The analysis of the three model formulations (a–c) helps to clarify what might be the most efficient way to optimize RCD. The limited range of settings where model (a) interrupts transmission, suggests that improved technologies for targeting around index cases (e.g. by profiling to identify high-risk individuals) would not, on their own, have a big impact on the range of settings where transmission can be interrupted. Front-loading an RCD programme by searching a very wide radius until a target number of infections are found each time period [the very resource-demanding process simulated by model (b)] may speed up interruption of transmission but will be successful in fewer settings than the strategy of model (c) with constant search intensity, corresponding most closely to existing practice. Front-loading will make little difference to the total number of treatments required where transmission is interrupted, which is mainly a function of \(R_{0}\) and does not depend very much on the screening intensity or strategy also suggesting that as prevalence decreases, a feedback loop would occur so that after a “tipping point” could quickly lead to elimination, serving as a possible example of “accelerating to zero”.

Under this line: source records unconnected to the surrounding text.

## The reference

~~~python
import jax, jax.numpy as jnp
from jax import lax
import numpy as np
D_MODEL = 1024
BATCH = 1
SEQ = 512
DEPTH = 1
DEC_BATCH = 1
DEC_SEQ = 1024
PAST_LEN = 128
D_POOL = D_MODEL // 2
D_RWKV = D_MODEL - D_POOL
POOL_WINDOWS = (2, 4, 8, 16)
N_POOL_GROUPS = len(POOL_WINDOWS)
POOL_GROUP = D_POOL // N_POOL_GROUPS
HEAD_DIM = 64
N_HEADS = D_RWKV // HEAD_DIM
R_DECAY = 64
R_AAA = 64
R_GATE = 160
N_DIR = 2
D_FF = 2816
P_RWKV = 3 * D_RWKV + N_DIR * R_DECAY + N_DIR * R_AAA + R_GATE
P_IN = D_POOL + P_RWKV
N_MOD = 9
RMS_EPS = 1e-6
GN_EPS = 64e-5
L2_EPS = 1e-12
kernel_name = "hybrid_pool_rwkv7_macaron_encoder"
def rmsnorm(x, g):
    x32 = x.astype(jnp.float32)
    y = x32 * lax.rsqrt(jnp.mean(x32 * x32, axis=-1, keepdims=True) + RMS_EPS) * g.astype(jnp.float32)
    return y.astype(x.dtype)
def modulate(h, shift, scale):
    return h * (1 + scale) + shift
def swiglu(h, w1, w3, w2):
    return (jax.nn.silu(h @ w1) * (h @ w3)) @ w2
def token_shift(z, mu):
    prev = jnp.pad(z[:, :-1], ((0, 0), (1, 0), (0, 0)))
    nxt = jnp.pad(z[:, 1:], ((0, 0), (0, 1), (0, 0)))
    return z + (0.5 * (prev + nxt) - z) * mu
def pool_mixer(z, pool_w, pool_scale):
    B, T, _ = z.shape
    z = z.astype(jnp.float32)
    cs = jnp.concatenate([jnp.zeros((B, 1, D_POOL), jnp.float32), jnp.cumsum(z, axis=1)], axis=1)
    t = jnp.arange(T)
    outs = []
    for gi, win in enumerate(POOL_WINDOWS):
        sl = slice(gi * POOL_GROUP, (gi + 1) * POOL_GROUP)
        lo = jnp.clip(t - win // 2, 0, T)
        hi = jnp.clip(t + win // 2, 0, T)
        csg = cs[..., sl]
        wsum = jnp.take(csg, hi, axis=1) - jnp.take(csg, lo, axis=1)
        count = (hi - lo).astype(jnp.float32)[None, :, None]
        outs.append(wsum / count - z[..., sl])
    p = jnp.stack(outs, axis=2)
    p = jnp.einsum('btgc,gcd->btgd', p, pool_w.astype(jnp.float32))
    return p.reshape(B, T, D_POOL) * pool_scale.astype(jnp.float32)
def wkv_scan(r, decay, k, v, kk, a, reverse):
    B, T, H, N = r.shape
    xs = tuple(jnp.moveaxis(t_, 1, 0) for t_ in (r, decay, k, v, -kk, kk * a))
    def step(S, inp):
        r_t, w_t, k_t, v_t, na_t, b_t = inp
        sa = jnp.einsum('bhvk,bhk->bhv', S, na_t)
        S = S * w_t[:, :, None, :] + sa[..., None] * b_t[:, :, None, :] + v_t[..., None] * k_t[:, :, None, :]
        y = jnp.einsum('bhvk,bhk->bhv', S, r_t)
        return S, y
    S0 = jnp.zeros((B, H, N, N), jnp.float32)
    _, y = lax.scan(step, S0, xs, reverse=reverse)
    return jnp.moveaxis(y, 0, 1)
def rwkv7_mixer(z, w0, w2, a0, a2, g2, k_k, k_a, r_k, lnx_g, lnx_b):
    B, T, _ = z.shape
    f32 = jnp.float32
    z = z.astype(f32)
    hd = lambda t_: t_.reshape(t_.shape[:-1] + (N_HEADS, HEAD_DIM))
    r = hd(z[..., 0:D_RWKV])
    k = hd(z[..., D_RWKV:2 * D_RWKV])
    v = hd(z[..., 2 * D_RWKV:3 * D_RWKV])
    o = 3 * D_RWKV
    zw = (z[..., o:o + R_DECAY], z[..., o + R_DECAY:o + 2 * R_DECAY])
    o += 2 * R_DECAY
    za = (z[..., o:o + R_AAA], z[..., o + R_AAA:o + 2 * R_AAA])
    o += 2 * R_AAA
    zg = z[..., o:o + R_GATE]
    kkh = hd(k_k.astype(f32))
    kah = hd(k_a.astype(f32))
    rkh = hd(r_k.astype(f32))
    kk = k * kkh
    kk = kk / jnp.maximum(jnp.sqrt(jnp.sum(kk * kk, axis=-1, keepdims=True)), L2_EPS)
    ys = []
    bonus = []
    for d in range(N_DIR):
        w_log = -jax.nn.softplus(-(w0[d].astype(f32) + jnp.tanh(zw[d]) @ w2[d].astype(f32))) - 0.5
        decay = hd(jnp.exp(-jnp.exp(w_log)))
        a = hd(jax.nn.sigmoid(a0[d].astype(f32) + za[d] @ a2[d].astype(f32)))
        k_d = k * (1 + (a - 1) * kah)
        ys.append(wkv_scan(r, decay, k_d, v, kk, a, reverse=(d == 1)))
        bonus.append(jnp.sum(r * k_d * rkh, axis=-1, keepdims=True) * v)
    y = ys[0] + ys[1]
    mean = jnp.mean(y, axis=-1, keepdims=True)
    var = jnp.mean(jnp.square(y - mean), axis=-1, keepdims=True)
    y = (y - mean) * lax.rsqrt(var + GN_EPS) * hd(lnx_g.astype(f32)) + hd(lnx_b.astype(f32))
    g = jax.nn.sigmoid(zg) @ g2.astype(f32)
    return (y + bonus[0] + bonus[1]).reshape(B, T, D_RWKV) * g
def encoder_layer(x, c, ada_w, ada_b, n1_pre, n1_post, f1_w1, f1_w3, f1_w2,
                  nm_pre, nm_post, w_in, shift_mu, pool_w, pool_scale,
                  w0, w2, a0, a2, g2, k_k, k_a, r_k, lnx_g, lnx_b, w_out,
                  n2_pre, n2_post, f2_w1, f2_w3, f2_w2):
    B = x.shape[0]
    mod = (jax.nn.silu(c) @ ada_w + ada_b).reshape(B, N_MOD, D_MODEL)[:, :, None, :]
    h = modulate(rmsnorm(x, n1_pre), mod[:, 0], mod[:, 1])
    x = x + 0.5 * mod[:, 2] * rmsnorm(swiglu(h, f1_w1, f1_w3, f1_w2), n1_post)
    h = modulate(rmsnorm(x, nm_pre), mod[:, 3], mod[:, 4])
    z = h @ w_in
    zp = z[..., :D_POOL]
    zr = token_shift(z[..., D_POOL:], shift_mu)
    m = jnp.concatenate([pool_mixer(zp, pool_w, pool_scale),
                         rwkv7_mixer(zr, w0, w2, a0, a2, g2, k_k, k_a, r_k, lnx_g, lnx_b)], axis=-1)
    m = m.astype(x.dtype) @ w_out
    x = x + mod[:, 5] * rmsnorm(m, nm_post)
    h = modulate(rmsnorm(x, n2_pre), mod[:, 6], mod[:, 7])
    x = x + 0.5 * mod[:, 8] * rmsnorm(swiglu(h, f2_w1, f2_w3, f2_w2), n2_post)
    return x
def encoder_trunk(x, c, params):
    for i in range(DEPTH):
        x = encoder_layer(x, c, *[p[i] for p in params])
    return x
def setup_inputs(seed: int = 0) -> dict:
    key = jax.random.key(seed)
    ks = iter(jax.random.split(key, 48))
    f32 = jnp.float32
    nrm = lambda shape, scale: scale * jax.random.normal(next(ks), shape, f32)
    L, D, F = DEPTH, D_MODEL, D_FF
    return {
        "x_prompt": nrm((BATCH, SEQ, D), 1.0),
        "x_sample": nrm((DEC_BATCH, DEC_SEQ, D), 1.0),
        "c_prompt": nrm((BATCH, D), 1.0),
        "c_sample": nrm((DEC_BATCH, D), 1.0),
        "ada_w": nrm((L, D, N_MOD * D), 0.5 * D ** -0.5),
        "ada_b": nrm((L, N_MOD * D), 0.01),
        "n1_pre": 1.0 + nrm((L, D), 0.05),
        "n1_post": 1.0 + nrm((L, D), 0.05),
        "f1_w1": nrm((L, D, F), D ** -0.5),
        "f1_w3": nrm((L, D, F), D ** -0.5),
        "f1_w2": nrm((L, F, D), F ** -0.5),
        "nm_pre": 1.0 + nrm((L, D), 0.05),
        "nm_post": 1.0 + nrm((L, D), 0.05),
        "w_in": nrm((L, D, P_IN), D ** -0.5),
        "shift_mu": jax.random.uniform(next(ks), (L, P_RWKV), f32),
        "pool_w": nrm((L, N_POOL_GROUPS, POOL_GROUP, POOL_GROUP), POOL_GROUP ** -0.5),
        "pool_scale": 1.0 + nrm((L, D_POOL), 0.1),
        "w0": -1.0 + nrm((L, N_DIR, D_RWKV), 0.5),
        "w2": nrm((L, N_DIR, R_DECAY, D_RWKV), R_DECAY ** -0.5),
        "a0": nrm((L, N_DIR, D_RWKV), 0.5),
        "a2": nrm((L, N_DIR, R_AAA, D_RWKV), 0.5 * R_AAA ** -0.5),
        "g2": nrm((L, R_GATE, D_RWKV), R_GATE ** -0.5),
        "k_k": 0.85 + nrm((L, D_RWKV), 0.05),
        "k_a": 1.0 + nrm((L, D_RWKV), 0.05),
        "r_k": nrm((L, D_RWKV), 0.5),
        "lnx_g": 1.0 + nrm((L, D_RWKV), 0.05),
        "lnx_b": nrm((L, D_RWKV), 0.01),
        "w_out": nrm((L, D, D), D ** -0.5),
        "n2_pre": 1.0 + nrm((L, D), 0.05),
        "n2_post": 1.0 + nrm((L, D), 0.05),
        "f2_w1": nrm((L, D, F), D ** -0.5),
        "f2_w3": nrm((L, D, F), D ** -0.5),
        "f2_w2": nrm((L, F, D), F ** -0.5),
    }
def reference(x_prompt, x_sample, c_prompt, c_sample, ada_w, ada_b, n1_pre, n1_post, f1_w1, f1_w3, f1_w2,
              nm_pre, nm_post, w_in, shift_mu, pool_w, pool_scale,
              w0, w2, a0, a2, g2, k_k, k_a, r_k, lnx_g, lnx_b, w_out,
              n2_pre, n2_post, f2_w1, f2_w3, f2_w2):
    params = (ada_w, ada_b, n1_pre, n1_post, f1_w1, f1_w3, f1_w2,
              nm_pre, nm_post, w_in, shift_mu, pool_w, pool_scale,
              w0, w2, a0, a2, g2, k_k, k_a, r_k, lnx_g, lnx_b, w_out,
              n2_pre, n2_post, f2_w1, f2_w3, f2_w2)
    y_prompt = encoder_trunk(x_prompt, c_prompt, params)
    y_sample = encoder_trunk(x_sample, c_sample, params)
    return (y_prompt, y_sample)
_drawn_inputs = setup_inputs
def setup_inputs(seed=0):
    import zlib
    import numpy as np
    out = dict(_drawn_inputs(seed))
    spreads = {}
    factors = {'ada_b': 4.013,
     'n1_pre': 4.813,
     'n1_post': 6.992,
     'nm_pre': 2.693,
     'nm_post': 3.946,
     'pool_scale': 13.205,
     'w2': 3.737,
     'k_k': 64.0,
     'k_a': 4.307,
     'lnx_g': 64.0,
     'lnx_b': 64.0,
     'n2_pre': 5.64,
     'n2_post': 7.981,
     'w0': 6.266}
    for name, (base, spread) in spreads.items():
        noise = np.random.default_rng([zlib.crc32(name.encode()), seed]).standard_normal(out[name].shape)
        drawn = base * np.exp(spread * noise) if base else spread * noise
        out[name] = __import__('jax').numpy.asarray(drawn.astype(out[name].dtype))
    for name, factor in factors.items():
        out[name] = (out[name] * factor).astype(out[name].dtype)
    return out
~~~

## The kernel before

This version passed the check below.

Where RCD is effective, its effects depend largely on the targeting ratio. This is a measurable quantity, and can be determined from basic parasitological survey data even in the absence of a programme, so this could be part of a feasibility study before any commitment is made to implementing RCD. Alternatively (and better) data to parameterize the model could be obtained directly from programmes already implementing targeted case searches, providing there is some way of estimating the overall prevalence in the community. A meta-analysis four studies of RCD gave an average estimate of \(\tau\) of 5.3 (95% CI 3.3, 8.5) for searches in the immediate vicinity of the case [21]. This is rather close to the value we would expect for a search of only immediate household members in the Zambian site. It is possible that the values of this quantity do not vary very much across sites, and it is reasonable to treat this as a best-case estimate for the model with constant \(\tau\). The targeting ratio measured in the same way, can also be used to design reactive vector control strategies, which may have greater impact on \(R_{c}\) and hence on the chances of eliminating the parasite.

Conclusion

The analyses here suggest that elimination of malaria can be achieved via RCD alone in only a very limited range of settings where transmission potential is very low, and improving the coverage of RCD has little effect on this range. RCD may also help maintain the disease-free state in the face of imported infections. In a rather wider range of settings it is likely to reduce disease burden and achieve new steady state endemicities. The reduction depends strongly on the targeting ratio, which can be estimated from prevalence survey data. Where the endemicity is reduced this may make it more feasible to achieve elimination by adding in further interventions. Conversely scaling up of other interventions such as LLINs might reduce transmission to levels where RCD could achieve elimination. Further analyses of these models can be used to examine the synergies of non-targeted interventions with RCD, indicating the most efficient ways to complement it.